**What is expected**. List each line of the data that holds the word "None".

##### Extracted data #####

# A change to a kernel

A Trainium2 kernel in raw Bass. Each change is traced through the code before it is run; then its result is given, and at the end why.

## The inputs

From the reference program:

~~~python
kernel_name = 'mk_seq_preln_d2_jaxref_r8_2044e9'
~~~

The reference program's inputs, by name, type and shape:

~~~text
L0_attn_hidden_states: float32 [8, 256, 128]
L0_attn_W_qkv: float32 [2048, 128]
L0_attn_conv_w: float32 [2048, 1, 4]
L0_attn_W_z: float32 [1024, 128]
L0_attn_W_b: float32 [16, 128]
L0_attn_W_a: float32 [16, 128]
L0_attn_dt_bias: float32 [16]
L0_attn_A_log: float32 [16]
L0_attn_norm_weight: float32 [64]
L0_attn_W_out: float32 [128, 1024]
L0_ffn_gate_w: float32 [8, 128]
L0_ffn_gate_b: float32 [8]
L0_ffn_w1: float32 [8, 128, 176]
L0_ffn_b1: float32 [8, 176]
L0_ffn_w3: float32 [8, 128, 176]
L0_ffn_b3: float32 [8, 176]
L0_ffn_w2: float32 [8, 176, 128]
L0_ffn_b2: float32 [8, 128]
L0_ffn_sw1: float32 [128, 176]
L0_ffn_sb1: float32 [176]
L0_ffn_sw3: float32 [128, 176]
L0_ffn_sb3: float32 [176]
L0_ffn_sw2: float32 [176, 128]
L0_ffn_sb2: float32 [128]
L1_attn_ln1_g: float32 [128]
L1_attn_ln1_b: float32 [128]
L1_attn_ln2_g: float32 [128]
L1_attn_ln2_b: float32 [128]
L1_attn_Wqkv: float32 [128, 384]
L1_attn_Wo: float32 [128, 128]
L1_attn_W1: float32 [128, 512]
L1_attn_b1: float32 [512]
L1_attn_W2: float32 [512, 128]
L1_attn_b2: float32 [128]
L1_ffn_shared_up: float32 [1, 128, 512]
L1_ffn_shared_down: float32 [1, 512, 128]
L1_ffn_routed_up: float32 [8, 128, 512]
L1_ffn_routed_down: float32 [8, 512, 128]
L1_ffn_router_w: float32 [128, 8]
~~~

#####
##### Extracted data #####

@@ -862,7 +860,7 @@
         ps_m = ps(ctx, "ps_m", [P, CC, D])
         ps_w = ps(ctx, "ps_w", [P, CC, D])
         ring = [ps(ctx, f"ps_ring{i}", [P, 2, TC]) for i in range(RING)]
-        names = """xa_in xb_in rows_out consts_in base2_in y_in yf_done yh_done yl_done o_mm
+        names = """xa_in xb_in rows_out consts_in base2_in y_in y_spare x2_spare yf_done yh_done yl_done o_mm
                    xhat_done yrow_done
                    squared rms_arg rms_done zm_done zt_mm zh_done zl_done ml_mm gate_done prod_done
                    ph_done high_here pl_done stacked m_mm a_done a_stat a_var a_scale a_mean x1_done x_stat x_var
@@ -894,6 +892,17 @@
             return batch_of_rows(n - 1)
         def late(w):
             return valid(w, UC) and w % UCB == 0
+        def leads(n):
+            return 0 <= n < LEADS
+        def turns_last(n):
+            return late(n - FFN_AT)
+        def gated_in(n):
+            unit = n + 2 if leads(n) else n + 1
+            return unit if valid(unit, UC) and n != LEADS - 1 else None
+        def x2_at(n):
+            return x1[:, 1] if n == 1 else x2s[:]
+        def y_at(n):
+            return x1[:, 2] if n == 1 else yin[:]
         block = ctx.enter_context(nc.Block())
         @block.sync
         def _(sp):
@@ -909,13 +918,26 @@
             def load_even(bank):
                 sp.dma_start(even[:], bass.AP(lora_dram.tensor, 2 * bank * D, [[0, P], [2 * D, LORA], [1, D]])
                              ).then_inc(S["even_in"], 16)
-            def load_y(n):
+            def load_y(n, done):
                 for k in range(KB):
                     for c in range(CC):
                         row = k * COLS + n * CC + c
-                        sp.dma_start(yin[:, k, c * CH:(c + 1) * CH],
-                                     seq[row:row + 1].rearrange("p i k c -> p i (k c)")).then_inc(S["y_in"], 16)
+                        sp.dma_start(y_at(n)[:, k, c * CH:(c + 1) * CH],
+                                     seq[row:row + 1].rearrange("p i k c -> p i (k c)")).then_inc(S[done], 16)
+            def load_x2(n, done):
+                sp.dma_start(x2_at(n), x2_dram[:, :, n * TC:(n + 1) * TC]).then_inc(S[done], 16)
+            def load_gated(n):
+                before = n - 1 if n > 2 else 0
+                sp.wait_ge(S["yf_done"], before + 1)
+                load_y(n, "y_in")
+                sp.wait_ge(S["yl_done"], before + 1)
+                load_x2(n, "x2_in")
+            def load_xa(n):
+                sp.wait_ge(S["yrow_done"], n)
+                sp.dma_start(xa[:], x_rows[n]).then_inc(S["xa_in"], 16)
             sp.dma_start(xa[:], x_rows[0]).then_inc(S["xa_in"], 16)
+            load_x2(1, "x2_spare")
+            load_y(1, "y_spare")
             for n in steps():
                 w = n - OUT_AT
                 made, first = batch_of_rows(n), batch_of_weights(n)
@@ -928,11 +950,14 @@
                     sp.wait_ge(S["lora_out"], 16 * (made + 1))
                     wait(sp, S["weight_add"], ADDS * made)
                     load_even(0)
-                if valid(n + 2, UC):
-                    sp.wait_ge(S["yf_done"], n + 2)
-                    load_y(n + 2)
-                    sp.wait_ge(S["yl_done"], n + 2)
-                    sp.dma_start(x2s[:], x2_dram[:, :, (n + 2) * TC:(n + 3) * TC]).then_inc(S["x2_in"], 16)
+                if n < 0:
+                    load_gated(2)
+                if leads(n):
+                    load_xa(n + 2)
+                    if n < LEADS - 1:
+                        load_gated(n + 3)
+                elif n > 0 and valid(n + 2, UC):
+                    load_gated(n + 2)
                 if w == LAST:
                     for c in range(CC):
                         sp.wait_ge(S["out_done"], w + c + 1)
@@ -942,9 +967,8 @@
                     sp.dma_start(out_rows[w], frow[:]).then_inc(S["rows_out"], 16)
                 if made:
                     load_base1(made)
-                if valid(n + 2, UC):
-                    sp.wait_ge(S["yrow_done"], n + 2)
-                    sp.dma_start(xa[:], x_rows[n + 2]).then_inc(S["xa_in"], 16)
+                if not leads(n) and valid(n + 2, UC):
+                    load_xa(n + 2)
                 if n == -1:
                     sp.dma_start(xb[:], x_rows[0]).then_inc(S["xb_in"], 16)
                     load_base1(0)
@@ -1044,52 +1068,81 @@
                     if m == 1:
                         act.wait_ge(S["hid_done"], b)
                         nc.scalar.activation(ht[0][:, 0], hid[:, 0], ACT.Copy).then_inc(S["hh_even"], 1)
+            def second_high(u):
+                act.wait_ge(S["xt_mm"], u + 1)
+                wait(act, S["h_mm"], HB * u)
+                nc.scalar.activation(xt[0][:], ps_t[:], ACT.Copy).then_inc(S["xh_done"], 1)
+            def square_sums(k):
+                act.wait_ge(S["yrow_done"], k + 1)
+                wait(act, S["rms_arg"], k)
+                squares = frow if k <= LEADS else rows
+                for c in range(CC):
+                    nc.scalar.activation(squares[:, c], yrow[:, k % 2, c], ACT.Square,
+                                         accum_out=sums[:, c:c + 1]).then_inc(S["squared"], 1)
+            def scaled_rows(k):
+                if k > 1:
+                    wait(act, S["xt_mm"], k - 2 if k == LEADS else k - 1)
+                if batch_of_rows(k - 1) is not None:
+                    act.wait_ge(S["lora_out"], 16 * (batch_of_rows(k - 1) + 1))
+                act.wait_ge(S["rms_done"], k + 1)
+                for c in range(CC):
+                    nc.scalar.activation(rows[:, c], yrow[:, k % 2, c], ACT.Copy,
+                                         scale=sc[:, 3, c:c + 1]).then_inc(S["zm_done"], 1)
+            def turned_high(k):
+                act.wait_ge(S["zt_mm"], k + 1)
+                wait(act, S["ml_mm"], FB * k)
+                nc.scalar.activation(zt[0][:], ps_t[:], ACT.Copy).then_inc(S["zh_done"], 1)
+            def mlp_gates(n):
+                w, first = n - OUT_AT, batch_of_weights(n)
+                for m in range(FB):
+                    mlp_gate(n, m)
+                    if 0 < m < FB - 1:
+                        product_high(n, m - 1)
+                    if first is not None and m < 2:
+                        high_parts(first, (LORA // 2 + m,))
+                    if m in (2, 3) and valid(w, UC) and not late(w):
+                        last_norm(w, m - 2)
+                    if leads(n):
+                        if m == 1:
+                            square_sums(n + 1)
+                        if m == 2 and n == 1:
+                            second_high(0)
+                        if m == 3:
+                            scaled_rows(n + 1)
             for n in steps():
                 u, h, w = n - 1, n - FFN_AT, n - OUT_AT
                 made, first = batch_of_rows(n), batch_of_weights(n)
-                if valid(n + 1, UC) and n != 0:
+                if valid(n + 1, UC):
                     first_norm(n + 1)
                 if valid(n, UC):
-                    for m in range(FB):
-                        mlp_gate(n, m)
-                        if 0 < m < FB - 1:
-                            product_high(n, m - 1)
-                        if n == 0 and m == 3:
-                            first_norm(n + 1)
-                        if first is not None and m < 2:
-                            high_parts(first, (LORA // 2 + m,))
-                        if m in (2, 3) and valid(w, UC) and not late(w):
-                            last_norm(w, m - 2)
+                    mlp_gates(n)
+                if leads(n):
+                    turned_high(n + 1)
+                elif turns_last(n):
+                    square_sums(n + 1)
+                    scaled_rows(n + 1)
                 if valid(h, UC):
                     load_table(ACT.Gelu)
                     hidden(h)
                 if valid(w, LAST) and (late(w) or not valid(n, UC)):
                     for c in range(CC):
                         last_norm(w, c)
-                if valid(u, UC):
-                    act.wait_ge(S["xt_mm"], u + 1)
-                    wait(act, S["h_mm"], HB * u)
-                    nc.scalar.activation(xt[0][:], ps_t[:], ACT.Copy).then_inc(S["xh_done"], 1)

#####

**Completed task**.
+            return unit if valid(unit, UC) and n != LEADS - 1 else None
+                if batch_of_rows(k - 1) is not None:
+                    if first is not None and m < 2:
-                        if first is not None and m < 2:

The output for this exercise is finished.